Training a ConvNet from Scratch on a Small Dataset

Having to train an image classification model using only very little data is a common situation in computer vision. As a practical example, we focus on classifying images as “dogs” or “cats”, using 4000 pictures (2000 cats, 2000 dogs). We cover three strategies:
  1. Training from scratch - baseline accuracy of ~71%
  2. Data augmentation - improves to ~82% accuracy
  3. Transfer learning - achieves up to 95% accuracy

The Relevance of Deep Learning for Small-Data Problems

Deep learning models are highly repurposable.

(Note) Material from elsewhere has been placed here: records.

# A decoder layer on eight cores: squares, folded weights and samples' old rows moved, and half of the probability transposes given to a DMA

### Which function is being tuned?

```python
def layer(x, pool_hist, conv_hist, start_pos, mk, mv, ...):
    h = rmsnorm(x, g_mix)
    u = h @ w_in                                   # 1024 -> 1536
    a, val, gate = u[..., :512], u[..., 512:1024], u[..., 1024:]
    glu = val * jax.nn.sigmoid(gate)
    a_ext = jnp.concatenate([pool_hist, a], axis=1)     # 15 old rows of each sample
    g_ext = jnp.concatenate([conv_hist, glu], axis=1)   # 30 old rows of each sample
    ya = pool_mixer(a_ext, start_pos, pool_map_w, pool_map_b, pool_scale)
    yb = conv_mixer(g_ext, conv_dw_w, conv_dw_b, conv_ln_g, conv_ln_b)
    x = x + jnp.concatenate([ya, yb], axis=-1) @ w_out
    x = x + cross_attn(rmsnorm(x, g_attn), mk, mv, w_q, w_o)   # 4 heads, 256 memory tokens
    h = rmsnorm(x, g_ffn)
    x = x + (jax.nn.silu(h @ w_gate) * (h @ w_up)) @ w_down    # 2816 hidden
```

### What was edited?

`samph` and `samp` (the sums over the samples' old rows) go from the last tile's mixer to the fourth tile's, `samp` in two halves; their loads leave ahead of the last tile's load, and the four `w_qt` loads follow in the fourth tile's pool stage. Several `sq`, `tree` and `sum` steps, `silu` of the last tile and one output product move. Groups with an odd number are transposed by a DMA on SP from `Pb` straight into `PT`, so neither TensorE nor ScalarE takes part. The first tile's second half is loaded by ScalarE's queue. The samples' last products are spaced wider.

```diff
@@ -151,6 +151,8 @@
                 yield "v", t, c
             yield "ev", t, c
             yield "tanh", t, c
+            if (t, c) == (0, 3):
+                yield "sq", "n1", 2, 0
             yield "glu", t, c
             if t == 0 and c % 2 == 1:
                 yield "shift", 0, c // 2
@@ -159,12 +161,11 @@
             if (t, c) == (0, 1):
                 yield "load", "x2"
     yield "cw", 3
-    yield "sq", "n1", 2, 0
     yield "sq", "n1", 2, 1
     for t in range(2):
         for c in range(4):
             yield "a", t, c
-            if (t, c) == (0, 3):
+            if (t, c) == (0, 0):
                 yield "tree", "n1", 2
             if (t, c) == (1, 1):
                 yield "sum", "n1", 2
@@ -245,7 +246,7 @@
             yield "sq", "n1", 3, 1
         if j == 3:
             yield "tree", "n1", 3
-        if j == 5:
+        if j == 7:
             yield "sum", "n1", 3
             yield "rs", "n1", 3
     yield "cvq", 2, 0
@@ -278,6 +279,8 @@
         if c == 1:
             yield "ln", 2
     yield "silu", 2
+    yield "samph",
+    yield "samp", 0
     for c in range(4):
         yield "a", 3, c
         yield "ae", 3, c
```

Pre-trained models (usually trained on ImageNet) can bootstrap powerful vision models from very little data.

Building the Network

from keras import layers
from keras import models

model = models.Sequential()
model.add(layers.Conv2D(32, (3, 3), activation='relu', input_shape=(150, 150, 3)))
model.add(layers.MaxPooling2D((2, 2)))
model.add(layers.Conv2D(64, (3, 3), activation='relu'))
model.add(layers.MaxPooling2D((2, 2)))
model.add(layers.Conv2D(128, (3, 3), activation='relu'))
model.add(layers.MaxPooling2D((2, 2)))
model.add(layers.Conv2D(128, (3, 3), activation='relu'))
model.add(layers.MaxPooling2D((2, 2)))
model.add(layers.Flatten())
model.add(layers.Dense(512, activation='relu'))
model.add(layers.Dense(1, activation='sigmoid'))

Data Augmentation

Data augmentation generates more training data from existing samples via random transformations:
from keras.preprocessing.image import ImageDataGenerator

datagen = ImageDataGenerator(
    rotation_range=40,
    width_shift_range=0.2,
    height_shift_range=0.2,
    shear_range=0.2,
    zoom_range=0.2,
    horizontal_flip=True,
    fill_mode='nearest')

Model with Dropout

Adding dropout to fight overfitting:
model = models.Sequential()
model.add(layers.Conv2D(32, (3, 3), activation='relu', input_shape=(150, 150, 3)))
model.add(layers.MaxPooling2D((2, 2)))
model.add(layers.Conv2D(64, (3, 3), activation='relu'))
model.add(layers.MaxPooling2D((2, 2)))
model.add(layers.Conv2D(128, (3, 3), activation='relu'))
model.add(layers.MaxPooling2D((2, 2)))
model.add(layers.Conv2D(128, (3, 3), activation='relu'))
model.add(layers.MaxPooling2D((2, 2)))
model.add(layers.Flatten())
model.add(layers.Dropout(0.5))
model.add(layers.Dense(512, activation='relu'))
model.add(layers.Dense(1, activation='sigmoid'))
With data augmentation and dropout, we achieve ~82% accuracy - a 15% relative improvement over the non-regularized model. Key references: (Simonyan & Zisserman, 2014; Szegedy et al., 2016; Ronneberger et al., 2015; Peng et al., 2014; Zeiler & Fergus, 2013)

References

  • Peng, X., Sun, B., Ali, K., Saenko, K. (2014). Learning Deep Object Detectors from 3D Models.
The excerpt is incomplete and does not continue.